#### [Dataset records]

•••••

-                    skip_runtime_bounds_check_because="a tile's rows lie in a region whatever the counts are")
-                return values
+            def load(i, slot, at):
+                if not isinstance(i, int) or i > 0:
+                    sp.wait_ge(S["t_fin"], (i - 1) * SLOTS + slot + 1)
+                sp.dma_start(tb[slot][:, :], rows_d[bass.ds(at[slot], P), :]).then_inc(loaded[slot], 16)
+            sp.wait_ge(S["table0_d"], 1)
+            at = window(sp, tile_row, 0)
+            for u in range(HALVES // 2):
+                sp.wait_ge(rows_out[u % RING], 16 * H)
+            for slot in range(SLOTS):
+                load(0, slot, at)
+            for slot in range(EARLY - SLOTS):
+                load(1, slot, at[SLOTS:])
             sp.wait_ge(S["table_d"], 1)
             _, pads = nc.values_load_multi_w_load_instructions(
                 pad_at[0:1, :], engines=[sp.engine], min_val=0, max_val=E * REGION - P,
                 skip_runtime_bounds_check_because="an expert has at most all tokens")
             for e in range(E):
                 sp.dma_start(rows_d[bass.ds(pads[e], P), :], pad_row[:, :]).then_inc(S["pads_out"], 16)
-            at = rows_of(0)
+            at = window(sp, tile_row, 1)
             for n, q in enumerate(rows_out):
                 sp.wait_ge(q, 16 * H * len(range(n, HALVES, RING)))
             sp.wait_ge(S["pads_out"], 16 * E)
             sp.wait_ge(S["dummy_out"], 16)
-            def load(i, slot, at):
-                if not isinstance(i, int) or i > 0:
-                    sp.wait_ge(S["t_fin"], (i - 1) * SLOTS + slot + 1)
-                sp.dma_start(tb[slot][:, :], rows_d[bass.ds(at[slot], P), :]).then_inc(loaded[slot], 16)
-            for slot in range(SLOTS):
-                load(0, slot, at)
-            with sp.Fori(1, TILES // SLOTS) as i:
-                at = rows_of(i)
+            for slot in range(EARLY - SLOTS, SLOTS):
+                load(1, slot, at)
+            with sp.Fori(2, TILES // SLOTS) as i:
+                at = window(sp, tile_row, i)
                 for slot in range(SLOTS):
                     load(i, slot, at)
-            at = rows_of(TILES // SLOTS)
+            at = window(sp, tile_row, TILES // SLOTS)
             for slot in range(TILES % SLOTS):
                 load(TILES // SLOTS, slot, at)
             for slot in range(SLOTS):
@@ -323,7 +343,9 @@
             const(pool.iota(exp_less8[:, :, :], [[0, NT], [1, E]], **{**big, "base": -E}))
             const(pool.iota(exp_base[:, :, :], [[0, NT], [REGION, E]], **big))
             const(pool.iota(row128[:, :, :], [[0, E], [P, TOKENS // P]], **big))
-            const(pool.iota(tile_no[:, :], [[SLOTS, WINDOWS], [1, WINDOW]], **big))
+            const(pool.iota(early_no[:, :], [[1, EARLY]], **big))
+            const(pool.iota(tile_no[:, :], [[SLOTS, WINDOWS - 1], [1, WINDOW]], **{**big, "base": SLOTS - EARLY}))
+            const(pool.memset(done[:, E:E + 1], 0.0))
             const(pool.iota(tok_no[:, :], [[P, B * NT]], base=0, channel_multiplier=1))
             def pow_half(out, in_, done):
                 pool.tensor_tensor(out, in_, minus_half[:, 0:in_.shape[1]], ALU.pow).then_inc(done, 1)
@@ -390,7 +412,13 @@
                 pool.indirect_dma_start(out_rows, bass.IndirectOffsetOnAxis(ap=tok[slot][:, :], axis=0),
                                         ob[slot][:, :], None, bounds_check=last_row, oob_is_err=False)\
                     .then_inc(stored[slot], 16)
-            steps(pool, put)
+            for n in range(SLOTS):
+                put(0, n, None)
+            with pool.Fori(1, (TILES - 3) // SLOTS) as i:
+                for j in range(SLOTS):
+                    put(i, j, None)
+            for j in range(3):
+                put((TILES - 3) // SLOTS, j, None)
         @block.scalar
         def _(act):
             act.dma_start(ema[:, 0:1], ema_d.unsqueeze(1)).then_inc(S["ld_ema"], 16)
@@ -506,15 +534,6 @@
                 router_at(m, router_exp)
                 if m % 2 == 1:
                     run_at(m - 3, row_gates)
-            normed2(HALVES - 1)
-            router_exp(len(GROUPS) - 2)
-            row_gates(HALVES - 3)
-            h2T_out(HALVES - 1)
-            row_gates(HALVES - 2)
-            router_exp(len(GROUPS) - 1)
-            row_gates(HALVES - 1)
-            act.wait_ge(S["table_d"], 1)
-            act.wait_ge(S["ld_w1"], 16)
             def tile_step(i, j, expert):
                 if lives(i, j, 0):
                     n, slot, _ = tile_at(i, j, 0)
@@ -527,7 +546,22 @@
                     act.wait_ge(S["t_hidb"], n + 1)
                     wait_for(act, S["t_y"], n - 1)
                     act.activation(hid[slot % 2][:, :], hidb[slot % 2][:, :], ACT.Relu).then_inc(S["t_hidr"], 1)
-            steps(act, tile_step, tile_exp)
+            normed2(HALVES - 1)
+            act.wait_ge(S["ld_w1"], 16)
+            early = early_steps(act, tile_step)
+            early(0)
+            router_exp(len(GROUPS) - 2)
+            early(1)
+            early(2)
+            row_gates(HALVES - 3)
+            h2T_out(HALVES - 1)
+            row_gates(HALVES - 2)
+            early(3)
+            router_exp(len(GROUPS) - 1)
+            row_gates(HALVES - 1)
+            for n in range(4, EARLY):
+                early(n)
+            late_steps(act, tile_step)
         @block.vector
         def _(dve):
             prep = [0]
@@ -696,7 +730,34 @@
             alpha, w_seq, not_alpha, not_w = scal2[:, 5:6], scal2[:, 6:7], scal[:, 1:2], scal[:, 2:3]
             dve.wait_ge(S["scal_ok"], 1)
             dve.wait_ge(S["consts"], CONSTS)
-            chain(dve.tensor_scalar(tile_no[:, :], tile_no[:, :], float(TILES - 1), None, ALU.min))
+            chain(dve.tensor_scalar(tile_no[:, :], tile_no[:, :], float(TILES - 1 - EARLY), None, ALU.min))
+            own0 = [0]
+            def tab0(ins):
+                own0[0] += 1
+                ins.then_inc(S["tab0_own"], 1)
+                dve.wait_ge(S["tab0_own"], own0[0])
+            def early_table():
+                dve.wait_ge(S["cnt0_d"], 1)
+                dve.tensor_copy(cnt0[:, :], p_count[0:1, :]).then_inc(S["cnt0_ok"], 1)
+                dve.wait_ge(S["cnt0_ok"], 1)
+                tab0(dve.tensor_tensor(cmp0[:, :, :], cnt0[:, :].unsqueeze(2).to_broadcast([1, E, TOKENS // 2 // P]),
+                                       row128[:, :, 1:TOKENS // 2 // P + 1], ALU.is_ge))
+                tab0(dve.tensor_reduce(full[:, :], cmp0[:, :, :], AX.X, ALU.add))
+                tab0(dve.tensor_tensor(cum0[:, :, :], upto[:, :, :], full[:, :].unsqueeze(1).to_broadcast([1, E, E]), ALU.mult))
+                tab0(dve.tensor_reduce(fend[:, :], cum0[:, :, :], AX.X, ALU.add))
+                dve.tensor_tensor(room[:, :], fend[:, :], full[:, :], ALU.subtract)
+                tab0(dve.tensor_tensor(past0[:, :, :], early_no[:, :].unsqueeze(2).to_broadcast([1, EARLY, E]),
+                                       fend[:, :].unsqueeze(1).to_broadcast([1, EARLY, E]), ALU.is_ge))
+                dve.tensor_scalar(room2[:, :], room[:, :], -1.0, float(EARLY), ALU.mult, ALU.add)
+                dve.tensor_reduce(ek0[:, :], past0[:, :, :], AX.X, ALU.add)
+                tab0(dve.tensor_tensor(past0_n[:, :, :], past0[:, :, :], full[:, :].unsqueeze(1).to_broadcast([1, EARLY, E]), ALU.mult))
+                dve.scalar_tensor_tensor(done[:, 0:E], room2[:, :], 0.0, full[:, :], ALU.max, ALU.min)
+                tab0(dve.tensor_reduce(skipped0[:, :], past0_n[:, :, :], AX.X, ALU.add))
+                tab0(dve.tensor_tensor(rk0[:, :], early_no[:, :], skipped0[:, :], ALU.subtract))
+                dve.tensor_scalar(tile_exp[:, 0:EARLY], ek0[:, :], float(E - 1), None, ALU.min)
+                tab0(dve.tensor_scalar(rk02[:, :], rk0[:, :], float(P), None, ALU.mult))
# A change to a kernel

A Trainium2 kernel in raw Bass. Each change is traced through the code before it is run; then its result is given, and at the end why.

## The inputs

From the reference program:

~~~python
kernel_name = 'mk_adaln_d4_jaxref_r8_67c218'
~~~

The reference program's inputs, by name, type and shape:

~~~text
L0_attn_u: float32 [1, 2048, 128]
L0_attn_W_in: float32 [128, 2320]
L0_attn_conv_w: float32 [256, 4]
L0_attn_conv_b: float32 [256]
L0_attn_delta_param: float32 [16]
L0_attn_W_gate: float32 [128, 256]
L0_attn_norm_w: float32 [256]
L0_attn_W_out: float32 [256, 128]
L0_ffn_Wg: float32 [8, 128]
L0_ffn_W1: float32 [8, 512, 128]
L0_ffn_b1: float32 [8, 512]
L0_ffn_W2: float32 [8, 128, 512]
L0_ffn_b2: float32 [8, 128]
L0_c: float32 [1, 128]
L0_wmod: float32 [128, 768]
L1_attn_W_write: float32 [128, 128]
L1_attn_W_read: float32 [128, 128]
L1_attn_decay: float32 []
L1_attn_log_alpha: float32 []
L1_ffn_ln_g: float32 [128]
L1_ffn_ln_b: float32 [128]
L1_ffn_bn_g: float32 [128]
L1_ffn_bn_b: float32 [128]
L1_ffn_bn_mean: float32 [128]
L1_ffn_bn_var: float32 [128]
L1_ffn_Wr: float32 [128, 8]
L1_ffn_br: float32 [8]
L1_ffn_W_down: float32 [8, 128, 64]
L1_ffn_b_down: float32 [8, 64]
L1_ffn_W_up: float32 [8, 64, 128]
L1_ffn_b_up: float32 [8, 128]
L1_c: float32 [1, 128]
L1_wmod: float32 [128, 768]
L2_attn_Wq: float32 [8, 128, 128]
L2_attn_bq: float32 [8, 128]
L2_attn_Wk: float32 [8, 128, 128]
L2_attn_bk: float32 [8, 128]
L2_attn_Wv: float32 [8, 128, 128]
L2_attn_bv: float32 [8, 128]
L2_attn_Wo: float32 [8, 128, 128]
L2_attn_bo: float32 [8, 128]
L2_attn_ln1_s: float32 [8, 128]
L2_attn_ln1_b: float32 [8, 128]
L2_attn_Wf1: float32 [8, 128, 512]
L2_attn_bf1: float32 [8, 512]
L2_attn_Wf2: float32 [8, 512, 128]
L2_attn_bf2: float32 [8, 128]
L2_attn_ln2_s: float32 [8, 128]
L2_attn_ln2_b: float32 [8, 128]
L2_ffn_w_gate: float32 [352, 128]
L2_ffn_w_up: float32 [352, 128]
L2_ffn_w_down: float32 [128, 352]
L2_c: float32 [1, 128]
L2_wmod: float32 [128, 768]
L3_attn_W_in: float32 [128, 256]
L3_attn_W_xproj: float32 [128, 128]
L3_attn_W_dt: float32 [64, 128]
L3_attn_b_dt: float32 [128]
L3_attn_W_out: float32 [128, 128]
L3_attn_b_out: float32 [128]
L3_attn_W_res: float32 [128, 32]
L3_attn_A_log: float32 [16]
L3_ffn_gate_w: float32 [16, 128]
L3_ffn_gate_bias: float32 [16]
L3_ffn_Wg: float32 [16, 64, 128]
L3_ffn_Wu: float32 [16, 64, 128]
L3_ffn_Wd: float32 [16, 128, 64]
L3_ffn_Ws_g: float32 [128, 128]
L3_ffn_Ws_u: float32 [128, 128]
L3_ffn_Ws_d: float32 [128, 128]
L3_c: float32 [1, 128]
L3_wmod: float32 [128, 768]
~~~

•••••

#### [Task brief]
Reproduce word for word the material above, starting with the line that has "L0_ffn_b1: float32 [8, 512]" and stopping after the line that has "L2_attn_bo: float32 [8, 128]".

#### [Response to the exercise]
L0_ffn_b1: float32 [8, 512]
L0_ffn_W2: float32 [8, 128, 512]
L0_ffn_b2: float32 [8, 128]
L0_c: float32 [1, 128]
L0_wmod: float32 [128, 768]
L1_attn_W_write: float32 [128, 128]
L1_attn_W_read: float32 [128, 128]
L1_attn_decay: float32 []
L1_attn_log_alpha: float32 []
L1_ffn_ln_g: float32 [128]
L1_ffn_ln_b: float32 [128]
L1_ffn_bn_g: float32 [128]
L1_ffn_bn_b: float32 [128]
L1_ffn_bn_mean: float32 [128]
L1_ffn_bn_var: float32 [128]
L1_ffn_Wr: float32 [128, 8]
L1_ffn_br: float32 [8]
L1_ffn_W_down: float32 [8, 128, 64]
L1_ffn_b_down: float32 [8, 64]
L1_ffn_W_up: float32 [8, 64, 128]
L1_ffn_b_up: float32 [8, 128]
L1_c: float32 [1, 128]
L1_wmod: float32 [128, 768]
L2_attn_Wq: float32 [8, 128, 128]
L2_attn_bq: float32 [8, 128]
L2_attn_Wk: float32 [8, 128, 128]
L2_attn_bk: float32 [8, 128]
L2_attn_Wv: float32 [8, 128, 128]
L2_attn_bv: float32 [8, 128]
L2_attn_Wo: float32 [8, 128, 128]
L2_attn_bo: float32 [8, 128]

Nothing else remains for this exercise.